I have a library with two public header files that need to be installed: one in ${CMAKE_INSTALL_INCLUDEDIR} and one in ${CMAKE_INSTALL_INCLUDEDIR}/SUBDIR. If I do
but I got an error from CMake that the target must be an executable, library or module target.
The solution I came up with is
get_target_property(framework mylib FRAMEWORK)
if (NOT ${framework})
install(DIRECTORY
${CMAKE_CURRENT_SOURCE_DIR}/SUBDIR/
DESTINATION ${CMAKE_INSTALL_INCLUDEDIR}/SUBDIR
)
else()
# For frameworks, headers are installed in a different place For
# this to work this file must be in the library source list.
set_source_files_properties(
SUBDIR/b.h
PROPERTIES MACOSX_PACKAGE_LOCATION Headers/SUBDIR
)
endif()
but it is ugly and not linked to installing mylib.

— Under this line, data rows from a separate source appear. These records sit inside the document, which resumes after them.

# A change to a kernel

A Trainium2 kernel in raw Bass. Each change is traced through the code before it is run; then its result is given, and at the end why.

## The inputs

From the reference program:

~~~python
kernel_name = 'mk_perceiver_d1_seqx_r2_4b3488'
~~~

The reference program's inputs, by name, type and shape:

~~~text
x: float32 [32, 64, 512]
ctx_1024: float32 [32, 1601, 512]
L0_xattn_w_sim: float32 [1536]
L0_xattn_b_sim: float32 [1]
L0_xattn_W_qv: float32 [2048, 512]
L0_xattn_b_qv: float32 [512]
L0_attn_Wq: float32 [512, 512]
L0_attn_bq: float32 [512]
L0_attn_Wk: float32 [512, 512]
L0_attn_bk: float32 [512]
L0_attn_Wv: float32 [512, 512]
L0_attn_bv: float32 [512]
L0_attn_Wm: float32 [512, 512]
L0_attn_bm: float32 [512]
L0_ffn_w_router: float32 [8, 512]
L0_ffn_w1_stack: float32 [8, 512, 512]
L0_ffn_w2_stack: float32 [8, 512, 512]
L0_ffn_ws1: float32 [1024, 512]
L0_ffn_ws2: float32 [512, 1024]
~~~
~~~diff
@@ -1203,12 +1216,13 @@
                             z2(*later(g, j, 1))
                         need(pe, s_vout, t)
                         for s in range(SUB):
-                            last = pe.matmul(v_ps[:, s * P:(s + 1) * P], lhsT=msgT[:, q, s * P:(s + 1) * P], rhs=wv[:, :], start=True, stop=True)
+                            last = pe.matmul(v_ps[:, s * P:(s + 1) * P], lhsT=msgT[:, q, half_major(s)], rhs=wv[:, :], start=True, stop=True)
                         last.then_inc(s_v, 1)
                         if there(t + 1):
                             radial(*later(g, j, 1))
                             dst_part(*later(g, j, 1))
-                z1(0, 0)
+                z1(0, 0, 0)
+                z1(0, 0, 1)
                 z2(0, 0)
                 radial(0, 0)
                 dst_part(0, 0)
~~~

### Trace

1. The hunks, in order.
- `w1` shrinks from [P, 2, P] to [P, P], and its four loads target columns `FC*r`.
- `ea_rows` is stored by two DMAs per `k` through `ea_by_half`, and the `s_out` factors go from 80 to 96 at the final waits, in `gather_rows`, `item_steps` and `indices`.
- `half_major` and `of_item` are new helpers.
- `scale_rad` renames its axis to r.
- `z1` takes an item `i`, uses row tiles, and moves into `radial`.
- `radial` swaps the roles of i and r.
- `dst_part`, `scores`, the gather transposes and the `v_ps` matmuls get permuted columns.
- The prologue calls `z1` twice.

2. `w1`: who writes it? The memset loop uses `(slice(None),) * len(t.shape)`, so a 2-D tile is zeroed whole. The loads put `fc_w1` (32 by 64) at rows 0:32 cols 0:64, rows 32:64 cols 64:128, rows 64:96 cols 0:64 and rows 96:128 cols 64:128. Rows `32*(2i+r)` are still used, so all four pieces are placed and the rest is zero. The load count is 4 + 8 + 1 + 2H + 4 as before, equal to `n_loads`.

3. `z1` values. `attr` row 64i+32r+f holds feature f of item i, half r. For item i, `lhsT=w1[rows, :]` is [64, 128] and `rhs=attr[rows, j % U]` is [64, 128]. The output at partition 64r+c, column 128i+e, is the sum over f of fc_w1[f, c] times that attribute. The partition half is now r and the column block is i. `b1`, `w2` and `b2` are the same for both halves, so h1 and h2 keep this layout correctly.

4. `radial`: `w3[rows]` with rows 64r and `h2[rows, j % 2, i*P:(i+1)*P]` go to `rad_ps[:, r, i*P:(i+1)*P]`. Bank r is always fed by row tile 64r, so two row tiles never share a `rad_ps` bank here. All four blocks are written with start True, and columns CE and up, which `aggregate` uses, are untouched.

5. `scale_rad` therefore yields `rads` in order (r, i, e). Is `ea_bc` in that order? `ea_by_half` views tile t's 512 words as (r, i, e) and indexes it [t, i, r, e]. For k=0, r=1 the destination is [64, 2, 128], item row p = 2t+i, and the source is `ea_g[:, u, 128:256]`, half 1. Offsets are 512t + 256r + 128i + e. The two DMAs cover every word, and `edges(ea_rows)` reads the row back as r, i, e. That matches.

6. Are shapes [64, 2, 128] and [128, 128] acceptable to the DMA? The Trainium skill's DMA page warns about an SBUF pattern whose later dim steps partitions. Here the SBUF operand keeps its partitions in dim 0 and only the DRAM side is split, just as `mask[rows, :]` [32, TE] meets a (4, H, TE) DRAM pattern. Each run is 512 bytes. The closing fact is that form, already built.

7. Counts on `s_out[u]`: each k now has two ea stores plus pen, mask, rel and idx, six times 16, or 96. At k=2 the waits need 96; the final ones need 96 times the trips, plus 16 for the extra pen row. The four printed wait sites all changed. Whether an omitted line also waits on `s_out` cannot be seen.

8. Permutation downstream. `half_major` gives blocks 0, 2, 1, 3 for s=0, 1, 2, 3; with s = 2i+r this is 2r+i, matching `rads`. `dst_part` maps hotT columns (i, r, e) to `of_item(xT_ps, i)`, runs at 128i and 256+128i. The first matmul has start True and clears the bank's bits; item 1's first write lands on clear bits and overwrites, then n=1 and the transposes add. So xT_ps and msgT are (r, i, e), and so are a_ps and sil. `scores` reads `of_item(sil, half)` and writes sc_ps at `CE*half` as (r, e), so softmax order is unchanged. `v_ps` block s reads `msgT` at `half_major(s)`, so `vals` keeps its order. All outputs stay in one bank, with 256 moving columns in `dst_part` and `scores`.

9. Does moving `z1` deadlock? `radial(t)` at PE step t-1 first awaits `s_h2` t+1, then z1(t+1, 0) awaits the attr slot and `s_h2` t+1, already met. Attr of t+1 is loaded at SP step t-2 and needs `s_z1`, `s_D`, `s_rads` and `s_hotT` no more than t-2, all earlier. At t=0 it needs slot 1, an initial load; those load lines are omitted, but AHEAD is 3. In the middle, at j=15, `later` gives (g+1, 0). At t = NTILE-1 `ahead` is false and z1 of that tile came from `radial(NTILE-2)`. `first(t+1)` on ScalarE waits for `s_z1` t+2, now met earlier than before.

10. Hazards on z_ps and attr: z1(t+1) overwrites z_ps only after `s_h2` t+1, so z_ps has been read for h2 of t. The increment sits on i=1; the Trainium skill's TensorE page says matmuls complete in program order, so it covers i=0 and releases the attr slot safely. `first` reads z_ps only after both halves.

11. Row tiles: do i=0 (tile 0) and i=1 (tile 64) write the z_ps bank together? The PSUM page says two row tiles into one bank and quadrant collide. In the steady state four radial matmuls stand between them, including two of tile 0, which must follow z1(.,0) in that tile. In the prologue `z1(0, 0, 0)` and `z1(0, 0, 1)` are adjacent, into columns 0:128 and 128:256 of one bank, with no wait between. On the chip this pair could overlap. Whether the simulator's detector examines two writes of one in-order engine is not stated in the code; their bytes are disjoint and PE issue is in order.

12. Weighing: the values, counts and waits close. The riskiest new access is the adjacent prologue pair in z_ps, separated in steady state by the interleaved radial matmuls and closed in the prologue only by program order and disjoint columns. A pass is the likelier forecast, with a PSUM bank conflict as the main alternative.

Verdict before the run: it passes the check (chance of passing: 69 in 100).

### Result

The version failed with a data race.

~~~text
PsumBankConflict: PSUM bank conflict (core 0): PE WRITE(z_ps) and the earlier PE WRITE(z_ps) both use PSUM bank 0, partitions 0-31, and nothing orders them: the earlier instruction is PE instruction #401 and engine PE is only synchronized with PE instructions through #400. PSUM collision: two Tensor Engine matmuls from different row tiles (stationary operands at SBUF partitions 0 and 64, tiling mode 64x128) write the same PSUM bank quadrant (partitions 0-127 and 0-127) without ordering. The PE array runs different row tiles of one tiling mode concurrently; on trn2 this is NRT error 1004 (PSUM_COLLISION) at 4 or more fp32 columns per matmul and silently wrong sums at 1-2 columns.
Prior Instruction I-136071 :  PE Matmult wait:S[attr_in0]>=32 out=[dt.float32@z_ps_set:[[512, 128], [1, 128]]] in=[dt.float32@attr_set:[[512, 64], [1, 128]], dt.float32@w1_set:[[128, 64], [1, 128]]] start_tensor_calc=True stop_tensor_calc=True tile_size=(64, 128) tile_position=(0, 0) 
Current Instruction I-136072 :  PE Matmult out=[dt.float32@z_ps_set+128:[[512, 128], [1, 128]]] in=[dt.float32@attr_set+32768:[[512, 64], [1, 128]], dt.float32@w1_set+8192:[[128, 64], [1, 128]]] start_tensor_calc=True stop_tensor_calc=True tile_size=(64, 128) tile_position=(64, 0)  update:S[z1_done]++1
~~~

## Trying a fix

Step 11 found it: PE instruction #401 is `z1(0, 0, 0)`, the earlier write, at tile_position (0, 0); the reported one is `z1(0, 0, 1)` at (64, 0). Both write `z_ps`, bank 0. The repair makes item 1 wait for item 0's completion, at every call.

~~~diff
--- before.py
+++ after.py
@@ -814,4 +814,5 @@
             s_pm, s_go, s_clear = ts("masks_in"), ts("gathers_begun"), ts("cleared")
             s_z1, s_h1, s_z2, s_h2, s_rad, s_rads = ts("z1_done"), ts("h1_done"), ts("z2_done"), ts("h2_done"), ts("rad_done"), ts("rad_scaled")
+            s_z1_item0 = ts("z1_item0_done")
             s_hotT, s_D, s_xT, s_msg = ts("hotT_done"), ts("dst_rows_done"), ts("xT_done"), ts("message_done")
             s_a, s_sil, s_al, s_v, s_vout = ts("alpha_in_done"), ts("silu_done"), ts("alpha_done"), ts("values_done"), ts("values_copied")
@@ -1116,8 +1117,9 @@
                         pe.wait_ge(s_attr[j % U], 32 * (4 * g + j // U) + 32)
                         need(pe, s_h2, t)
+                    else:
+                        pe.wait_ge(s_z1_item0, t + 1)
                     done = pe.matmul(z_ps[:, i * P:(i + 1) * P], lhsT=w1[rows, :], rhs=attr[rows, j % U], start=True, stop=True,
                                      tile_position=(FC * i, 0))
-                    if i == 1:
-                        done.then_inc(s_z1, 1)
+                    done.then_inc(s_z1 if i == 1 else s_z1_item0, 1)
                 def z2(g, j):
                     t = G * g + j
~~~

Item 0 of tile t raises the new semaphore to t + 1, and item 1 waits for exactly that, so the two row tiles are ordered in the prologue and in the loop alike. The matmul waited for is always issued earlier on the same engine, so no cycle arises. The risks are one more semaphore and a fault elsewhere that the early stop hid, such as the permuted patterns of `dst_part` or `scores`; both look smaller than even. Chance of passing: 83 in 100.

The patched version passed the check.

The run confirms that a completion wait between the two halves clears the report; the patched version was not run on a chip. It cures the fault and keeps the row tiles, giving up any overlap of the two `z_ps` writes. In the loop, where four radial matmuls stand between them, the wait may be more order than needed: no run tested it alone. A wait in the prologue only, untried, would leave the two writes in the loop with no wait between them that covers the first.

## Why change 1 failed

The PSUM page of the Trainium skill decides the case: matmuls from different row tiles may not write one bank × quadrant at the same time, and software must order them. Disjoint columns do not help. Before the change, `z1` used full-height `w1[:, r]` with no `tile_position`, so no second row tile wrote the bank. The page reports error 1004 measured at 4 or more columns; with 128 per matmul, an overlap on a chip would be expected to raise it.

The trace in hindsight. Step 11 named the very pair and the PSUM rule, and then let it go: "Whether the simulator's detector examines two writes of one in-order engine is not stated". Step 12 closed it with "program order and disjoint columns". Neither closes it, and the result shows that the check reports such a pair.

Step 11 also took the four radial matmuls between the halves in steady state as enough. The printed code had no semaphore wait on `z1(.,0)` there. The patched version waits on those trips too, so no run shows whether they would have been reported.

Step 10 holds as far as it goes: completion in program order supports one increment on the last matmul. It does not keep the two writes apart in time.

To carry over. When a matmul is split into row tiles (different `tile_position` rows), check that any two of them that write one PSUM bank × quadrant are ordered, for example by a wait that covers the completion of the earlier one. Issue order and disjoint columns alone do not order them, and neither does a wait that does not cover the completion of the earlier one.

I remotely remember myself trying to install a “non-flat” directory of public headers via PUBLIC_HEADER target property, but as I recall that didn’t work, so I had to either go with install(DIRECTORY ...) (like you did), or iterate a list of headers and do install(FILES ..) for each (using its RELATIVE_PATH) (which is even worse, unless one needs to install only some headers, hence the list).
Indeed, that would not(?) be “linked” to installing the library’s target, but you could probably get around that by assigning the same COMPONENT to those install() commands and then install that component instead of the library target.
But actually you might want to try using FILE_SET instead (if your CMake version is 3.23 or newer), because it does support what you are describing. So if you have the following structure in your project:
$ tree ./include/
├── a.h
└── SUBDIR
└── b.h
then the following should work:
# ...
target_sources(mylib
# actual sources
# PRIVATE
# ...
# public headers
PUBLIC
FILE_SET public_headers
TYPE HEADERS
BASE_DIRS include
FILES
include/a.h
include/SUBDIR/b.h
)
install(TARGETS mylib
EXPORT mylibTargets
FILE_SET public_headers
)
# the rest of the installation (configs, etc)
# ...
Do I have to put all my sources in target_sources. They are currently listed in the add_library command. Or can I have just the PUBLIC FILE SET part there?
Can I add the FILE_SET to the existing install(TARGETS …) that installs the library?
My target is only a framework when building for iOS. How do I deal with the framework in this case? Putting an if(NOT framework) around things can be used to hide them but how do I get the files installed. Do I have to use the source file properties trick?
You only need to list your headers in the target_sources() call when you’re adding them there to a FILE_SET. You cannot define file sets in the add_library() call.
Yes. The install(TARGETS...) form accepts FILE_SET as one of the artifact-kind options (see the docs).
Yes, most likely. MACOSX_PACKAGE_LOCATION should work for the framework case.
You mentioned that your target is only a framework when building for iOS. I assume you are producing some kind of SDK that will be distributed and others will build against? If not, then why add the headers to the framework? They would only be needed if building against the framework, not to simply use it at runtime.
Thanks everyone for your help. I am now using FILE_SET while also setting MACOSX_PACKAGE_LOCATION for the files. I am fortunate that I had only 2 header directories to deal with and therefore only 2 set_source_files_properties() commands. I had to put if(NOT <framework>) around the code adding the file set to the target to stop CMake raising the error that FILE_SETS are not allowed in frameworks.
Why is a PUBLIC FILE_SET of type HEADERS not handled the same way as the PUBLIC_HEADER item in an install command? It would make things easier.